Both Douglas and Furlong referred to the Games as a fairy tale ending, one rife with conflict, tension, love and humanity that couldn't have had a cheesier ending. But it was exactly what fate handed us in the end and it felt good for most people who were living through it.

"Success is tough," Furlong says. "Nobody wins easy, in anything, and we're that story. I think we're a story that people can relate to because they all had something to do with it."

A year later, Furlong's schedule has not loosened up one iota since the Games ended, condensing the scope of his new book, Patriot Hearts , into a series of hour-long speeches in cities and towns across the continent. He admits that he's tired but has never been happier. And why not? He gets to share his greatest success every day, with crowds of people who actually want to hear about it.

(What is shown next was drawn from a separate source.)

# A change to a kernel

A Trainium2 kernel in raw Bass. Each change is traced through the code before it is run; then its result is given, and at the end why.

"(The story) is something that is very human, very engaging and people are able to look at it," he says. "It is a metaphor for so many things. Sport is. It's about winning and losing and overcoming adversity and about effort and trying hard and playing fair. The rules of life are all embedded in sport, so it's fun to be able to tell that story, especially when it worked out exactly that way. I always thought it would."